While all potential sources of bias cannot be fully eliminated—and, thus, results cannot be interpreted as causal effects by any means—the rich set of individual-level controls is adding immense value to the simple bivariate relationships. In the preferred specifications, region fixed effects were introduced, thereby only comparing priests within the same part of Canada (
Figure 1 provides an overview of the number of participants by Canadian province). This is particularly relevant in the context of the pandemic, since both regulations and incidences (
Figure 2)—that matter for the severity of the distress experienced by the priests—vary at the regional level. The specific restrictions relevant for the priests’ pastoral well-being varied at the provincial level and are depicted in
Figure 3.
In all regression tables, bivariate (‘raw’) relationships between outcome and regressor of interest are augmented by a step-by-step introduction of control variables and region fixed effects. Since there are not enough regions in Canada to allow for region-level clustering, heteroskedasticity-robust standard errors (HC3) were chosen and are reported in parentheses. Sample size is kept constant within each table. For expositional purposes, the regression constant and fixed effect coefficients are omitted in all tables. Table notes contain further information on all variables included in each model.
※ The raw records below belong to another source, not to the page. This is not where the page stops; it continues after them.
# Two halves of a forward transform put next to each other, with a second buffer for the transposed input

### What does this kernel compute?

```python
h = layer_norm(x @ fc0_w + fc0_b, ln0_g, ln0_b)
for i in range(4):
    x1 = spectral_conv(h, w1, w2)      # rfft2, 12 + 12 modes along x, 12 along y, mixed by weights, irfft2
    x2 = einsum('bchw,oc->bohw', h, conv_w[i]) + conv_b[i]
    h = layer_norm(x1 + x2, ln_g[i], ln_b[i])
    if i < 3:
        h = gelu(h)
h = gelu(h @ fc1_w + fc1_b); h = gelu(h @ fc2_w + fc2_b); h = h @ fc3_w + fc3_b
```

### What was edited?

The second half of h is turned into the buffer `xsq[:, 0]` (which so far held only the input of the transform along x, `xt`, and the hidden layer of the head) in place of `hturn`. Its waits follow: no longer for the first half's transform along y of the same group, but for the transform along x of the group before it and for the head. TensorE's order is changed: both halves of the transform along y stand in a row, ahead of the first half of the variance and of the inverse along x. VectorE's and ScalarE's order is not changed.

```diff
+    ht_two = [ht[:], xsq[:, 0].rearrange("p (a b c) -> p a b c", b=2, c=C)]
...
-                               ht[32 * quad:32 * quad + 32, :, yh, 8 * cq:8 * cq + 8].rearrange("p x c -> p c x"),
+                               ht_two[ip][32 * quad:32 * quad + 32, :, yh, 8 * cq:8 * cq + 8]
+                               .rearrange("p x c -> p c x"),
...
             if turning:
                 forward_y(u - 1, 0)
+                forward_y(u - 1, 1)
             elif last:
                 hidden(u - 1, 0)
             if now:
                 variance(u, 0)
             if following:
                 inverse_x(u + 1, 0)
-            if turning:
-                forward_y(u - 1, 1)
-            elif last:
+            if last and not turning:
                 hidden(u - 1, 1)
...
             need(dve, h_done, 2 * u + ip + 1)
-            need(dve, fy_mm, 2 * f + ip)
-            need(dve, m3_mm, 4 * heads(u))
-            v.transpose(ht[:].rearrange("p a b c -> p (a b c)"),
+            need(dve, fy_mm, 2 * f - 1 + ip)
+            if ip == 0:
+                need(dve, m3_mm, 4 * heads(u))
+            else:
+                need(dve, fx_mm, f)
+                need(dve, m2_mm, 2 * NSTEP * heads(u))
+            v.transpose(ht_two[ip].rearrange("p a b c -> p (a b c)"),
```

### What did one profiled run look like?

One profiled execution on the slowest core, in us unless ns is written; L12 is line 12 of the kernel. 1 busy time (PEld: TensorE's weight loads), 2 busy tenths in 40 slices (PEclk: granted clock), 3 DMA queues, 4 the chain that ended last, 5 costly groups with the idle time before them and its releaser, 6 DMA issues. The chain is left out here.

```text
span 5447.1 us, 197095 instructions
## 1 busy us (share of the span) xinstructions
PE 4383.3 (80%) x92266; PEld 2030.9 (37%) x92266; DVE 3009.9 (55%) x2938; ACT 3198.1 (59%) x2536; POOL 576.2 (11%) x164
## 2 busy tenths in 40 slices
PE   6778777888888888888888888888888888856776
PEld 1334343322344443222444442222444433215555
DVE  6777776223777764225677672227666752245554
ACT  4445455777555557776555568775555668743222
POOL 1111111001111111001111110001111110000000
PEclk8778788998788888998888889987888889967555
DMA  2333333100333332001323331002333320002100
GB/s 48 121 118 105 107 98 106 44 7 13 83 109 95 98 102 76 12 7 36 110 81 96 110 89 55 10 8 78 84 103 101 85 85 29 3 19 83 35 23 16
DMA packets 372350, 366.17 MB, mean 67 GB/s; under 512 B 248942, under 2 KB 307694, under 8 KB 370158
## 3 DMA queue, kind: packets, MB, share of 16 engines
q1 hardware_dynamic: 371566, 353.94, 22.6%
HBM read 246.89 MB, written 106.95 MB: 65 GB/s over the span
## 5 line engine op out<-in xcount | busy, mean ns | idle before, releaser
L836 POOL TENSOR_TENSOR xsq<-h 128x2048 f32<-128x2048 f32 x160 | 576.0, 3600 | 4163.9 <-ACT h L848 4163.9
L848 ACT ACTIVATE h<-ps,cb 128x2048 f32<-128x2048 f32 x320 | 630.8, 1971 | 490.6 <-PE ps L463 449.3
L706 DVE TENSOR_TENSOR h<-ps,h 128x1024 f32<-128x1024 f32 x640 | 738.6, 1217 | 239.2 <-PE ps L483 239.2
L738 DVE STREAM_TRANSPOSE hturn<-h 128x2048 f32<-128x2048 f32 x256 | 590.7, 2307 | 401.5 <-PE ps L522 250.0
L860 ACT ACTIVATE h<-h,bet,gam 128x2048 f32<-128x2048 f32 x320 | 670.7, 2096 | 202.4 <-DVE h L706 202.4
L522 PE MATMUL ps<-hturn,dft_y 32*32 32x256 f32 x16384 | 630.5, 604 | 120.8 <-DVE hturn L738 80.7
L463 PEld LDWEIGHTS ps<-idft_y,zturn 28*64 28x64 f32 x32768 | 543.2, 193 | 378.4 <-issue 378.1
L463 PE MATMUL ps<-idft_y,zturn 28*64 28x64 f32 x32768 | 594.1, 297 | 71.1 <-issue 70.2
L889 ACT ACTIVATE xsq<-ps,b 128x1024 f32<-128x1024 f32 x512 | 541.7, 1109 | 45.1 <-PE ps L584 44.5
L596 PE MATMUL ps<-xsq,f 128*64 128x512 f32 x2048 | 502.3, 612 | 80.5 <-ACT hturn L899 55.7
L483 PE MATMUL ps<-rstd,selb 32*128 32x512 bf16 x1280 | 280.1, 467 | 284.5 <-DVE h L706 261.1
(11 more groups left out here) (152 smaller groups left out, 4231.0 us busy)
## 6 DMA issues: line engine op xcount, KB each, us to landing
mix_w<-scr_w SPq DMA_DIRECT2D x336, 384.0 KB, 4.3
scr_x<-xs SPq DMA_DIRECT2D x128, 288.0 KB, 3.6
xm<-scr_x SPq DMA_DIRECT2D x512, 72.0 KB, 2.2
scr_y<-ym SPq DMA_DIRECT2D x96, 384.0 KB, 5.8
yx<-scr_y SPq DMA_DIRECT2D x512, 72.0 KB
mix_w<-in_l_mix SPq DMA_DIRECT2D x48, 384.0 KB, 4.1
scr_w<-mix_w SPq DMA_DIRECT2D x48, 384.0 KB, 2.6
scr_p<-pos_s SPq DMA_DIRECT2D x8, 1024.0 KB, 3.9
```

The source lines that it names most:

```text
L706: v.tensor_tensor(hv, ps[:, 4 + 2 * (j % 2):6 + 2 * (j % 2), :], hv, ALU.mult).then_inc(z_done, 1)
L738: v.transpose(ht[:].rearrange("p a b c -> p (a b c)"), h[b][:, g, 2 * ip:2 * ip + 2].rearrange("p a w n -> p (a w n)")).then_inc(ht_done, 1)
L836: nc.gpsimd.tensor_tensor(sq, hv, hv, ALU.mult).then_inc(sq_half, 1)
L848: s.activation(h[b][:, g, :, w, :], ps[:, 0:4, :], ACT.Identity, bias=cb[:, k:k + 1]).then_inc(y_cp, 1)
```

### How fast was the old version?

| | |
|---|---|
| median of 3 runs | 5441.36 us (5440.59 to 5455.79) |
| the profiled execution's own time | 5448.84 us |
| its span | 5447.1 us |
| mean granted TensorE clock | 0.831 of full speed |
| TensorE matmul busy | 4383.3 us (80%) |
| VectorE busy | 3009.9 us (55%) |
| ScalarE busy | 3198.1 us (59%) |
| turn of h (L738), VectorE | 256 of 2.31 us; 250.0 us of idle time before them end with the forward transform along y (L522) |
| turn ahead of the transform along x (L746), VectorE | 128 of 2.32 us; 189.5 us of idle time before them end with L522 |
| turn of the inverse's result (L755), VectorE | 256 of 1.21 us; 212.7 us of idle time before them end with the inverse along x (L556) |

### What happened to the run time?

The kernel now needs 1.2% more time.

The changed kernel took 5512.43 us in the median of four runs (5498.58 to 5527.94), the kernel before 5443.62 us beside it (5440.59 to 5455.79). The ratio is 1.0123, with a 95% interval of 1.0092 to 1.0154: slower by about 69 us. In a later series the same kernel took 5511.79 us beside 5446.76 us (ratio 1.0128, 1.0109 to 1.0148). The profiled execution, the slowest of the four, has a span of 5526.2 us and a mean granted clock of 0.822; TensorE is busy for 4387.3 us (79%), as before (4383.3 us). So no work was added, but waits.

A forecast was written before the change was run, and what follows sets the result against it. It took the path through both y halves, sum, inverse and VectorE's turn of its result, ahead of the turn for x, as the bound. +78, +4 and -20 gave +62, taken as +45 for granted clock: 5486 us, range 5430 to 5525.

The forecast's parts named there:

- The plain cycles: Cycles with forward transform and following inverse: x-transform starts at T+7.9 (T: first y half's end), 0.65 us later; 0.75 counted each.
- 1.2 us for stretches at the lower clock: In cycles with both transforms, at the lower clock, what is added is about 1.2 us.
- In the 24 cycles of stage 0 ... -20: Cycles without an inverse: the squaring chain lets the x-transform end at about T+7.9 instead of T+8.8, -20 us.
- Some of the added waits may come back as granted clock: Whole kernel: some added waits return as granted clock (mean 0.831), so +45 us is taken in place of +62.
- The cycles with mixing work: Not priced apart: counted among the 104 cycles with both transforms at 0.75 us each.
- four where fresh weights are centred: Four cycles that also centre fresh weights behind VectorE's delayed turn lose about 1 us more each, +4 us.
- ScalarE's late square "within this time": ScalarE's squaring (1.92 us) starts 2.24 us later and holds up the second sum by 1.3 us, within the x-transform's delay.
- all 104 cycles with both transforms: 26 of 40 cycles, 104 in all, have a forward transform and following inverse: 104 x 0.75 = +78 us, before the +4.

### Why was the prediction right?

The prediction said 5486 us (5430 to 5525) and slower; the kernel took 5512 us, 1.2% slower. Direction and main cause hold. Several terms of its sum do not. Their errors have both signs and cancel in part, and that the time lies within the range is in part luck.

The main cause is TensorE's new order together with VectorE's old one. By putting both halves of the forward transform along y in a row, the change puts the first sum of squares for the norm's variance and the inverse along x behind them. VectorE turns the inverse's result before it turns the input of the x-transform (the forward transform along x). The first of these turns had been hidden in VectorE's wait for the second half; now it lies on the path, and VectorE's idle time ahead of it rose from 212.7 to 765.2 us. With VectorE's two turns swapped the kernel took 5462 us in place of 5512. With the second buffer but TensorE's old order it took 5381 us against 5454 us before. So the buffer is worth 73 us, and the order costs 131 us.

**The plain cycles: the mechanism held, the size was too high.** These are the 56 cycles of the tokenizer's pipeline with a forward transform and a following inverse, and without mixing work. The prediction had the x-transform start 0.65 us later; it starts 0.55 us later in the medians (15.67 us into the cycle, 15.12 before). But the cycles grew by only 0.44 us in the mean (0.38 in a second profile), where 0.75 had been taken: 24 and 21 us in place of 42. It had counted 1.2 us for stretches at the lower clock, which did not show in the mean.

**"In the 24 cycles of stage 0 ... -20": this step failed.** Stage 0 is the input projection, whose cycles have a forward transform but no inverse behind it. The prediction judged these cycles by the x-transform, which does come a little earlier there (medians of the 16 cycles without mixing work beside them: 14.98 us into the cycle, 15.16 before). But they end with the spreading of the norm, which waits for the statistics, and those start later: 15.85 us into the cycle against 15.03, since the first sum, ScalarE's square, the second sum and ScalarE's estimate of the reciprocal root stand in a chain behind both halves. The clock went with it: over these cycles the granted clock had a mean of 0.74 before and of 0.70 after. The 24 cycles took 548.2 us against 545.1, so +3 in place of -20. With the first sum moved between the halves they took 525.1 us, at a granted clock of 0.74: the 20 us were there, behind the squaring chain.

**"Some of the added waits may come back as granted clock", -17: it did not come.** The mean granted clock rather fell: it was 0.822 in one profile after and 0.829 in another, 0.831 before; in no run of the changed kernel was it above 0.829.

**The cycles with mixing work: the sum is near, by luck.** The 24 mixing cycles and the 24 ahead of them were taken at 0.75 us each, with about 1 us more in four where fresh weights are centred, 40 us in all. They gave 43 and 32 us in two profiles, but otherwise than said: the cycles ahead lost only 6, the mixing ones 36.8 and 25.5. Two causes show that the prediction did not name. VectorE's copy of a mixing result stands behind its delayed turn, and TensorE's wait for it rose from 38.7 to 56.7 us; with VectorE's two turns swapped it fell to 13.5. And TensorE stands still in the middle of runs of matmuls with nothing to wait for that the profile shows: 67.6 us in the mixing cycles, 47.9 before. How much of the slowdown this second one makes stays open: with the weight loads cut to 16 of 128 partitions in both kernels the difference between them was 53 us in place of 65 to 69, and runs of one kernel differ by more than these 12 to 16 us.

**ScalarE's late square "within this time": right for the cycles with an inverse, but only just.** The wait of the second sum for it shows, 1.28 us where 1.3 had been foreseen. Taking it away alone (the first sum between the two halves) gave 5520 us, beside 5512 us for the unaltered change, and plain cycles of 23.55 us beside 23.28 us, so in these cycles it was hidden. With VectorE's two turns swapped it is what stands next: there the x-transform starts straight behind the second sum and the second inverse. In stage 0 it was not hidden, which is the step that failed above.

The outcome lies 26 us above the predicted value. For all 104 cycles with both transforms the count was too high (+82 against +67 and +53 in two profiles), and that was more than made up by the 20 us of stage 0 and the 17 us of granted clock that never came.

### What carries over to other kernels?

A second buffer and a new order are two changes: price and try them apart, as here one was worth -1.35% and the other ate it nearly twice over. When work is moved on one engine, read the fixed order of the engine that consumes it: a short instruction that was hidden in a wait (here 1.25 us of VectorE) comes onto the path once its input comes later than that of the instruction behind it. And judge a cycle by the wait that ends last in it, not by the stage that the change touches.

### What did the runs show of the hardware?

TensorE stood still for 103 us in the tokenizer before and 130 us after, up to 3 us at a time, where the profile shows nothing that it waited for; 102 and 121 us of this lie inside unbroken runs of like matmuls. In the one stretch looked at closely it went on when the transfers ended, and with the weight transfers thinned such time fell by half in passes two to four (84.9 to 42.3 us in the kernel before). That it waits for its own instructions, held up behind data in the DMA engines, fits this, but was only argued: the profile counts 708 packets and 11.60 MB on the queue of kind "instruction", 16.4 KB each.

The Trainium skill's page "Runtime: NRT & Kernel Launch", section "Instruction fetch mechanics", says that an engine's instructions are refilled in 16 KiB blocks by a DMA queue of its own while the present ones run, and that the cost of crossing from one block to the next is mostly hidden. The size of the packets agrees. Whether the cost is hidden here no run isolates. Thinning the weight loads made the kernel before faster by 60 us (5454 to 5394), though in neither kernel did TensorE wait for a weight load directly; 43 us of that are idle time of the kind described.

3.2. Descriptive Statistics
Table 1 summarizes the descriptive statistics of the analytical sample. Panel A shows mean, standard deviation, and the number of non-missing observations for key variables. Panel B shows the raw correlations between all psychological measures used in the study. The sample was comprised of 411 Catholic priests, of whom approximately 80% were diocesan priests and 20% vowed religious priests. A little over half of the group were above 60 years of age (54.74%), followed by those who were between 40 and 59 years old (35.04%), and 10.22% who were below age 40. The sample was predominantly of European ethnic descent (79.20%) and 20% self-identified in the group consisting of Asian, African, Latino, Middle Eastern, and Indigenous/First Nation origin. The sample was predominantly well-educated, with 66.42% of participants holding a master’s degree, and 17.27% holding a doctoral or professional degree. Twenty-eight percent of respondents were first-generation migrants and 27% were based in a rural location. Sixty-five percent of priests had received spiritual direction during the pandemic, while only 9% had received professional counseling in the 12 months prior to the survey. Sixty-two percent reported spiritual activities as being helpful during the pandemic and 56% reported helpful friendship activities, while only 27% reported helpful group activities.
3.3. Hypothesis Testing
According to Hypothesis 1, the psychological distress of COVID-19 will be negatively associated with the psychological well-being of priests in Canada.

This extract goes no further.